= Task details =
Please restate the material below word for word, from the first line through the one that contains "r h q -> p (r", inclusive.

= Records provided =

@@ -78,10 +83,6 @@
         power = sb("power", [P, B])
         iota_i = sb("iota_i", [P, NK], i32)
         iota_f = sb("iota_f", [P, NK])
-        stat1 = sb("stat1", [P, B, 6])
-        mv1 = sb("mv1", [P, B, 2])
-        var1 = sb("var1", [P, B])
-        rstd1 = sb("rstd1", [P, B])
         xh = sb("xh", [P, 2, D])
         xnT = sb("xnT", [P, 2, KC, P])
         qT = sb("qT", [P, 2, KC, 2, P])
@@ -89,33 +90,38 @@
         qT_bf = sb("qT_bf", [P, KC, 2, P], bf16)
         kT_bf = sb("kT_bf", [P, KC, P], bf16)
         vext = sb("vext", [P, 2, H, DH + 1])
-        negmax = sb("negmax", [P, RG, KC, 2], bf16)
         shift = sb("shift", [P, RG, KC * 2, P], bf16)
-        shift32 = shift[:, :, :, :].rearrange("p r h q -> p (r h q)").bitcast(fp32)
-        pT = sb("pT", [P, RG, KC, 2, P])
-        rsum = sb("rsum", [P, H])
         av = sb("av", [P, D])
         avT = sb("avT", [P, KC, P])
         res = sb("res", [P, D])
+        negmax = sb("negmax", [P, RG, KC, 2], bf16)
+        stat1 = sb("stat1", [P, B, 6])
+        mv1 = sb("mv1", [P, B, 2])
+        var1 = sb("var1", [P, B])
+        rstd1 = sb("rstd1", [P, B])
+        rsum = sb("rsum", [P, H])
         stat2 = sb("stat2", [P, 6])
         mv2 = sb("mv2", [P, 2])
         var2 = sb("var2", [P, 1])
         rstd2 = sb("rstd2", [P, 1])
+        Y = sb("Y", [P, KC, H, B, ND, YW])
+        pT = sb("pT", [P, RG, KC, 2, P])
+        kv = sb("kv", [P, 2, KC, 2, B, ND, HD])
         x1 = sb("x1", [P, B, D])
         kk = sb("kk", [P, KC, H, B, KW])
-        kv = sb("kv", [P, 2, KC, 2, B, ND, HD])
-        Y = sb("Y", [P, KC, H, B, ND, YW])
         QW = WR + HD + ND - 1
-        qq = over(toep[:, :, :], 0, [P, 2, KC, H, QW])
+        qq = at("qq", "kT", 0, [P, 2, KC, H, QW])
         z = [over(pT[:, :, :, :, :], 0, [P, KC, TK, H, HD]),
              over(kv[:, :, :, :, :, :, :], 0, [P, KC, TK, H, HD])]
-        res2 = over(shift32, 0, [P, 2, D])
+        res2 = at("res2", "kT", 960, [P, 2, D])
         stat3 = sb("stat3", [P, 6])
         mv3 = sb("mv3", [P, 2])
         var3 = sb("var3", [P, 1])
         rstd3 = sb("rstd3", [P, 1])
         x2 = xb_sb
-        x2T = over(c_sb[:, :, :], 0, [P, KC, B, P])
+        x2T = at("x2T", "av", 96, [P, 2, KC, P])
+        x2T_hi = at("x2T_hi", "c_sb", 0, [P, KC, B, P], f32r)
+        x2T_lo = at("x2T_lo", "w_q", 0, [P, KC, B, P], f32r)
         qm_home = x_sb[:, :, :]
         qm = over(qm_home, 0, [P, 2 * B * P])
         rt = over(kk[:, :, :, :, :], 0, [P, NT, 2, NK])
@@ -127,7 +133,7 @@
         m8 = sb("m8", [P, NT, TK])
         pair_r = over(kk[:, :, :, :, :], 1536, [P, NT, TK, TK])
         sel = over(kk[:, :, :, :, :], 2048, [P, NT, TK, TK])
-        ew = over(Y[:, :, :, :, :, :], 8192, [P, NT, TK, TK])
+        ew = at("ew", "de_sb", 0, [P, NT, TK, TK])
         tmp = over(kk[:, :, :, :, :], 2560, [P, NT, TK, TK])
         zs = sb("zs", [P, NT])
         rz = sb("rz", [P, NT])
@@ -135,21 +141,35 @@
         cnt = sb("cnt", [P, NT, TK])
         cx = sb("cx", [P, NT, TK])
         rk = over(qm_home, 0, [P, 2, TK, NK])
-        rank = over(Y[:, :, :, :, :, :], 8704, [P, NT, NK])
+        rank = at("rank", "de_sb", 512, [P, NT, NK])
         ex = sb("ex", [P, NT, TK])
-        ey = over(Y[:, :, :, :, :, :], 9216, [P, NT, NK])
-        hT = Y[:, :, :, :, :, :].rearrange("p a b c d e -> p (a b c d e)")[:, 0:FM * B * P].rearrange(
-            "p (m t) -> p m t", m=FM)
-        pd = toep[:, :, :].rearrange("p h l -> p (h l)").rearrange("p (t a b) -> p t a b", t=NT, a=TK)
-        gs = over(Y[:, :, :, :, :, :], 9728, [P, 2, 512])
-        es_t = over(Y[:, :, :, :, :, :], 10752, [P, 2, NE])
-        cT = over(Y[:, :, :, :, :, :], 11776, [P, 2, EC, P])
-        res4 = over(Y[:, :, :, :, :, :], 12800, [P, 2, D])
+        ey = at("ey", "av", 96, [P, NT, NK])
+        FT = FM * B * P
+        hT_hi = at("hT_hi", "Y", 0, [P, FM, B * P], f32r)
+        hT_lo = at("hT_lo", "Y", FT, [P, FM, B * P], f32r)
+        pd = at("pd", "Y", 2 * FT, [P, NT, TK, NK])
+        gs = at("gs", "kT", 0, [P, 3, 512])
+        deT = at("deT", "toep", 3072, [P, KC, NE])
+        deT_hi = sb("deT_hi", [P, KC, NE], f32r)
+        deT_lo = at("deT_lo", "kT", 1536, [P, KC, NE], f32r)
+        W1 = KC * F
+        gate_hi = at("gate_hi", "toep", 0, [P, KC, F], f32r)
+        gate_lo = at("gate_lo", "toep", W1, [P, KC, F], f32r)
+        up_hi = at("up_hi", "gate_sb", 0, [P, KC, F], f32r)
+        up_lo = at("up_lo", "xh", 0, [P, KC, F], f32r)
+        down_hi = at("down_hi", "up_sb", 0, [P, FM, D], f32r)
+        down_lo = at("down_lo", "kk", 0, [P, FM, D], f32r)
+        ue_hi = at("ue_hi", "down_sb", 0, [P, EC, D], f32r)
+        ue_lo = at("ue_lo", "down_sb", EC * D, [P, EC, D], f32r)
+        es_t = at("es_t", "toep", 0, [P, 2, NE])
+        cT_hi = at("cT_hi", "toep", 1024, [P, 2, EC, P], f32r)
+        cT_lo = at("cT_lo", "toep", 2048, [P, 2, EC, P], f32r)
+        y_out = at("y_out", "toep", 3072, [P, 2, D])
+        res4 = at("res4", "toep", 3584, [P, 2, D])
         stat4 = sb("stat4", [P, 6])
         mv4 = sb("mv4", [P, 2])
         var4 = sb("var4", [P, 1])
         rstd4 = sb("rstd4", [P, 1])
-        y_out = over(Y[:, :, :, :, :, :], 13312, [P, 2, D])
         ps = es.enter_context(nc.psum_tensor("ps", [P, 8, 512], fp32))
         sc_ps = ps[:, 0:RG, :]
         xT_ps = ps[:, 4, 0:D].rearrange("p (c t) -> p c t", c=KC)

= Expected answer =
@@ -78,10 +83,6 @@
         power = sb("power", [P, B])
         iota_i = sb("iota_i", [P, NK], i32)
         iota_f = sb("iota_f", [P, NK])
-        stat1 = sb("stat1", [P, B, 6])
-        mv1 = sb("mv1", [P, B, 2])
-        var1 = sb("var1", [P, B])
-        rstd1 = sb("rstd1", [P, B])
         xh = sb("xh", [P, 2, D])
         xnT = sb("xnT", [P, 2, KC, P])
         qT = sb("qT", [P, 2, KC, 2, P])
@@ -89,33 +90,38 @@
         qT_bf = sb("qT_bf", [P, KC, 2, P], bf16)
         kT_bf = sb("kT_bf", [P, KC, P], bf16)
         vext = sb("vext", [P, 2, H, DH + 1])
-        negmax = sb("negmax", [P, RG, KC, 2], bf16)
         shift = sb("shift", [P, RG, KC * 2, P], bf16)
-        shift32 = shift[:, :, :, :].rearrange("p r h q -> p (r h q)").bitcast(fp32)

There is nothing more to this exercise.